MECE Framework: Design a secure API gateway for a global financial institution. 1. Microservices Architecture: Implement a decentralized gateway with dedicated microservices for authentication, authorization, data residency enforcement, and logging. 2. Coding Patterns: Utilize Circuit Breaker for resilience, Strangler Fig for gradual migration, and Sidecar for policy enforcement. 3. Security Protocols: OAuth 2.0/OpenID Connect for authentication, mTLS for inter-service communication, and FIPS 140-2 validated cryptography. 4. Data Exfiltration Prevention: Implement data loss prevention (DLP) policies at the gateway, tokenization/encryption of sensitive data in transit/at rest, and granular access controls based on data classification. 5. Auditability: Centralized logging (ELK stack), immutable audit trails, and real-time anomaly detection. 6. Compliance: Automated policy enforcement engines for GDPR, CCPA, and regional data residency rules, with regular compliance audits and penetration testing.

Sample answer

To design a secure API gateway for a global financial institution, I would leverage a microservices architecture following the MECE framework. The gateway would comprise distinct microservices for authentication (OAuth 2.0/OpenID Connect), authorization (Attribute-Based Access Control - ABAC), data residency enforcement, and comprehensive logging. For coding patterns, I'd implement the Circuit Breaker pattern for resilience, the Strangler Fig pattern for phased migration of legacy systems, and Sidecar proxies for consistent policy enforcement (e.g., mTLS, FIPS 140-2 cryptography).
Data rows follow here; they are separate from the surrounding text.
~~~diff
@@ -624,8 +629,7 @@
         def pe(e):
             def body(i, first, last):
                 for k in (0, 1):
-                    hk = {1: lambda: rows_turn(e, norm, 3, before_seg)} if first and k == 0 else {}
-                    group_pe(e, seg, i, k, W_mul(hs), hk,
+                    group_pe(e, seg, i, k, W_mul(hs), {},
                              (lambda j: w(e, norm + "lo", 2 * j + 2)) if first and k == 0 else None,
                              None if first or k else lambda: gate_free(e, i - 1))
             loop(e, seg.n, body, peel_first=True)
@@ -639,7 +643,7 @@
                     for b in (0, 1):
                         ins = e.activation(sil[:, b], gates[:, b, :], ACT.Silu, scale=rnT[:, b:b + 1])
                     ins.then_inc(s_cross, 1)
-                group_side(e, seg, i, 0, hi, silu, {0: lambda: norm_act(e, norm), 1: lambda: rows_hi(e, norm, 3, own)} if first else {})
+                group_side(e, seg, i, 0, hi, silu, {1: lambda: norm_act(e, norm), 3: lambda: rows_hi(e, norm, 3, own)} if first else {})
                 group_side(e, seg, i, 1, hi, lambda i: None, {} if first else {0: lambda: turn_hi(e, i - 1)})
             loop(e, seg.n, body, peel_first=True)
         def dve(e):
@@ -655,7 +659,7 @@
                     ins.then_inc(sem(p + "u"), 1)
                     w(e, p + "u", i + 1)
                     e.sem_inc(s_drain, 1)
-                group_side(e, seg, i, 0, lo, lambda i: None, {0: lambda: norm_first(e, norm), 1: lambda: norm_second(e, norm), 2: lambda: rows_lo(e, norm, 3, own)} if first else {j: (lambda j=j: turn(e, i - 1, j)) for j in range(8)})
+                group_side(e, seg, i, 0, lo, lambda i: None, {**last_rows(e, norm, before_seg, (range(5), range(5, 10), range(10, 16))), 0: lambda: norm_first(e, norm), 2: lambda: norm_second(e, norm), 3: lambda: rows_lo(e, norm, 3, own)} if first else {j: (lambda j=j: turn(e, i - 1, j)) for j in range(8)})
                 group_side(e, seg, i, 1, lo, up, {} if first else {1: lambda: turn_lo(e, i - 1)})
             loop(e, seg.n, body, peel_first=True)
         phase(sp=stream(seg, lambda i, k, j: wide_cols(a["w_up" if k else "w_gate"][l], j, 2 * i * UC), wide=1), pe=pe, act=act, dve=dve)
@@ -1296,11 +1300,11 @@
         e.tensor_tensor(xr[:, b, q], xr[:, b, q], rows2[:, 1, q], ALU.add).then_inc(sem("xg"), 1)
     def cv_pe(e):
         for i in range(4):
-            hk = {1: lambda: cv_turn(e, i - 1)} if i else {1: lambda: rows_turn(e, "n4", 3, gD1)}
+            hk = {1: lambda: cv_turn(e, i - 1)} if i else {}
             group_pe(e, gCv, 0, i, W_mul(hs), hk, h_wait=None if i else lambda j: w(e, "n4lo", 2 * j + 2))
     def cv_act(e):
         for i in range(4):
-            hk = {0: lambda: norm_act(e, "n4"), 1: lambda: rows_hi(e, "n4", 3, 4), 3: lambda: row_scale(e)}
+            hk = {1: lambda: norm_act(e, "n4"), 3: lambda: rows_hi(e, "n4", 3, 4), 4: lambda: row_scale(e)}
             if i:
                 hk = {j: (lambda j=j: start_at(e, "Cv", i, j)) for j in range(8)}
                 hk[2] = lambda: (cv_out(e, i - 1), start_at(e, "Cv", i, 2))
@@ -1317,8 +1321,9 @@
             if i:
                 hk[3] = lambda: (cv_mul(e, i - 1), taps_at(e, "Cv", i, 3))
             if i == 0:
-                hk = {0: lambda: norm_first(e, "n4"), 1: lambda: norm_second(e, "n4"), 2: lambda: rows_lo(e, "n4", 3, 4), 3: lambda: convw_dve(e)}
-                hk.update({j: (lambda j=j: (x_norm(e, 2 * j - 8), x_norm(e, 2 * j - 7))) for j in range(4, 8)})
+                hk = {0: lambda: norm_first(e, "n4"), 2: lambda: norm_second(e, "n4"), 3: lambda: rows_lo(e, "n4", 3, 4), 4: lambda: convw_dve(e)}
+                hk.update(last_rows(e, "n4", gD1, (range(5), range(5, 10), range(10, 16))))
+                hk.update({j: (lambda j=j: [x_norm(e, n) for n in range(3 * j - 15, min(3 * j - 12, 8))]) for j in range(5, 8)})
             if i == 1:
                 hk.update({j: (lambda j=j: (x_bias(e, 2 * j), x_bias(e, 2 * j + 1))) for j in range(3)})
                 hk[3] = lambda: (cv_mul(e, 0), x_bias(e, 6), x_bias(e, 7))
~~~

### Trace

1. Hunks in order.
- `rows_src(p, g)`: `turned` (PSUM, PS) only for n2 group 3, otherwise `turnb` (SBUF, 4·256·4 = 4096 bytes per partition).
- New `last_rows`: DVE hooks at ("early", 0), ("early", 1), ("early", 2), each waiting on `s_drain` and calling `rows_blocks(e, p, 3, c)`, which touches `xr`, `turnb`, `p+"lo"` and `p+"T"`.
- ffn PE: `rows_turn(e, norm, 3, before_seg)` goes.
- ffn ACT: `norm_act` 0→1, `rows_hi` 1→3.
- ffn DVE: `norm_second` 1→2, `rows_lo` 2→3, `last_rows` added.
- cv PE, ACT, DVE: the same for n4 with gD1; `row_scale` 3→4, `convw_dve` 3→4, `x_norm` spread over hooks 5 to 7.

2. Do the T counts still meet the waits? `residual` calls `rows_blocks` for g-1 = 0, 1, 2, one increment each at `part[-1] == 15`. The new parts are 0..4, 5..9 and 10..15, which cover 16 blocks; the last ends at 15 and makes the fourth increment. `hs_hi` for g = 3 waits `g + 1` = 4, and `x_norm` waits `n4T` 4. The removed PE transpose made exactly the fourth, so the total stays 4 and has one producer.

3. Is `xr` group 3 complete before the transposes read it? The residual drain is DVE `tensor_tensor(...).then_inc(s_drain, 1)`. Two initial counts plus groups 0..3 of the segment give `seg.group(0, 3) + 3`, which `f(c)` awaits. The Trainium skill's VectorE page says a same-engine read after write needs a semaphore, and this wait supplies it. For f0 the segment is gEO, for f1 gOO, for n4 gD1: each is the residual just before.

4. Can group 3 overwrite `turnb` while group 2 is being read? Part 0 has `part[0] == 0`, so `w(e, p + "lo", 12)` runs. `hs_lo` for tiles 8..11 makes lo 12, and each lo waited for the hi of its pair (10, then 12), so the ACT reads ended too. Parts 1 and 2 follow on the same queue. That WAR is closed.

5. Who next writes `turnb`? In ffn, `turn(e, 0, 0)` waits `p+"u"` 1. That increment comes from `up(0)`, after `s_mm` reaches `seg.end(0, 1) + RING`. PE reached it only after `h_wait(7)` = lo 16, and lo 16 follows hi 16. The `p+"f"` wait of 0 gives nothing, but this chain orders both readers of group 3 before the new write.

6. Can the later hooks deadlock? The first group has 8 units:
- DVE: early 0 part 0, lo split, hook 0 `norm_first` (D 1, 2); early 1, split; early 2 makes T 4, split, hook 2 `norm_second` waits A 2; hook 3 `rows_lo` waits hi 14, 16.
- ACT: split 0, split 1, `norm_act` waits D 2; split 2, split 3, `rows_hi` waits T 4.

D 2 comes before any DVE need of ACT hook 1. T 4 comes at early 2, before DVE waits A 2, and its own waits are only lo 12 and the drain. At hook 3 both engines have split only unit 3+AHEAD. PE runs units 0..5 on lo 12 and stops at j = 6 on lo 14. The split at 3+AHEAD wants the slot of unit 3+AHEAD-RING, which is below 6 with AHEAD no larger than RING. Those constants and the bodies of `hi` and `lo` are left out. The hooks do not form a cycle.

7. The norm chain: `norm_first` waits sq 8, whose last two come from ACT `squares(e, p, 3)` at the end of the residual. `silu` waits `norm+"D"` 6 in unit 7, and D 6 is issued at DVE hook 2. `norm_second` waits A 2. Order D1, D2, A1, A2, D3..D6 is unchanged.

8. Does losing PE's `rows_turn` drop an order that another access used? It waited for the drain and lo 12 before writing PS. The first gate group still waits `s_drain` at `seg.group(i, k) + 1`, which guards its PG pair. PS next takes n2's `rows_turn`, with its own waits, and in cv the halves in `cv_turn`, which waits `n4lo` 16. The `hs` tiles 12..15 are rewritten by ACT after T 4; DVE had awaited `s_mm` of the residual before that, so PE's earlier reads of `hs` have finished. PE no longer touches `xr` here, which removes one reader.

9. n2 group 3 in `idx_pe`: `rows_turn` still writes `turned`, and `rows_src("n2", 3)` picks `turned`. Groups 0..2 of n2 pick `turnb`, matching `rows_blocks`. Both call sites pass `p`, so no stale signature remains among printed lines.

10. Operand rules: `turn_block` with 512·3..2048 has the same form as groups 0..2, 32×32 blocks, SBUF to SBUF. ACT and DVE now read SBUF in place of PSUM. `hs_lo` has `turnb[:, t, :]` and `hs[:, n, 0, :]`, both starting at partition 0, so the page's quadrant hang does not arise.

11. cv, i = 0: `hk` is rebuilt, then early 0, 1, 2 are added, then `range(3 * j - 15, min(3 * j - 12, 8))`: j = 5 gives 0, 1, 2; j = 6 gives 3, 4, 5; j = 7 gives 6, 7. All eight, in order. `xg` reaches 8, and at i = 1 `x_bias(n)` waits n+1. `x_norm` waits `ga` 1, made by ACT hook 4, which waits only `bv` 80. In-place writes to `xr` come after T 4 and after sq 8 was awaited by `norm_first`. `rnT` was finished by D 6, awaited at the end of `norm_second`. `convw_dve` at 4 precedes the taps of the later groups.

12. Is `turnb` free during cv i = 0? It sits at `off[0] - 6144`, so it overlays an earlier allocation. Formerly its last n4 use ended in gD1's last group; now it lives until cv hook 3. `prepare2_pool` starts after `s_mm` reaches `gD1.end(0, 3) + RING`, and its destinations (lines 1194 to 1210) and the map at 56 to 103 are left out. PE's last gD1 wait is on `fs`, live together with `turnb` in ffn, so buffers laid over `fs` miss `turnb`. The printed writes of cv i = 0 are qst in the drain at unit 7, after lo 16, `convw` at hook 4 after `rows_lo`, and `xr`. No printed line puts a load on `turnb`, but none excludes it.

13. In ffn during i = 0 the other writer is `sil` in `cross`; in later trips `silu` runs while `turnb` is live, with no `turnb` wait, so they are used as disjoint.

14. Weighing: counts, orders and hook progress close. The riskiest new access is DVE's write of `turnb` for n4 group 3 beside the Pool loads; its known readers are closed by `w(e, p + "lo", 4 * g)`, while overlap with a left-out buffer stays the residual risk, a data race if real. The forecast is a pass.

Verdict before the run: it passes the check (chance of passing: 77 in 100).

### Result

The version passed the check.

To prevent unauthorized data exfiltration, I'd integrate a Data Loss Prevention (DLP) engine directly into the gateway, enforce tokenization and end-to-end encryption for all sensitive data, and implement granular, context-aware access controls. Auditability would be ensured through a centralized, immutable logging system (e.g., ELK stack) with real-time anomaly detection and automated compliance reporting. Data residency policies (e.g., GDPR, CCPA) would be enforced via a dedicated policy engine within the gateway, dynamically routing or rejecting requests based on data classification and user location, ensuring continuous compliance.

Key points to mention

  • • API Gateway Pattern
  • • Microservices Architecture
  • • Data Residency (Geo-Fencing, Policy-Based Routing)
  • • Access Controls (OAuth 2.0, OpenID Connect, IAM, RBAC, ABAC, PDP/PEP)
  • • Data Loss Prevention (DLP, Content Inspection)
  • • Encryption (mTLS, TLS 1.3)
  • • Rate Limiting/Throttling
  • • API Schema Validation
  • • Comprehensive Logging (WORM, SIEM, OpenTelemetry)
  • • Compliance Frameworks (e.g., GDPR, CCPA, SOX, PCI DSS)

Common mistakes to avoid

  • ✗ Failing to differentiate between authentication and authorization mechanisms.
  • ✗ Not addressing data residency requirements explicitly for a global institution.
  • ✗ Overlooking the importance of comprehensive, immutable logging for auditability.
  • ✗ Proposing generic security measures without specific coding patterns or protocols.
  • ✗ Ignoring the performance implications of extensive policy enforcement at the gateway.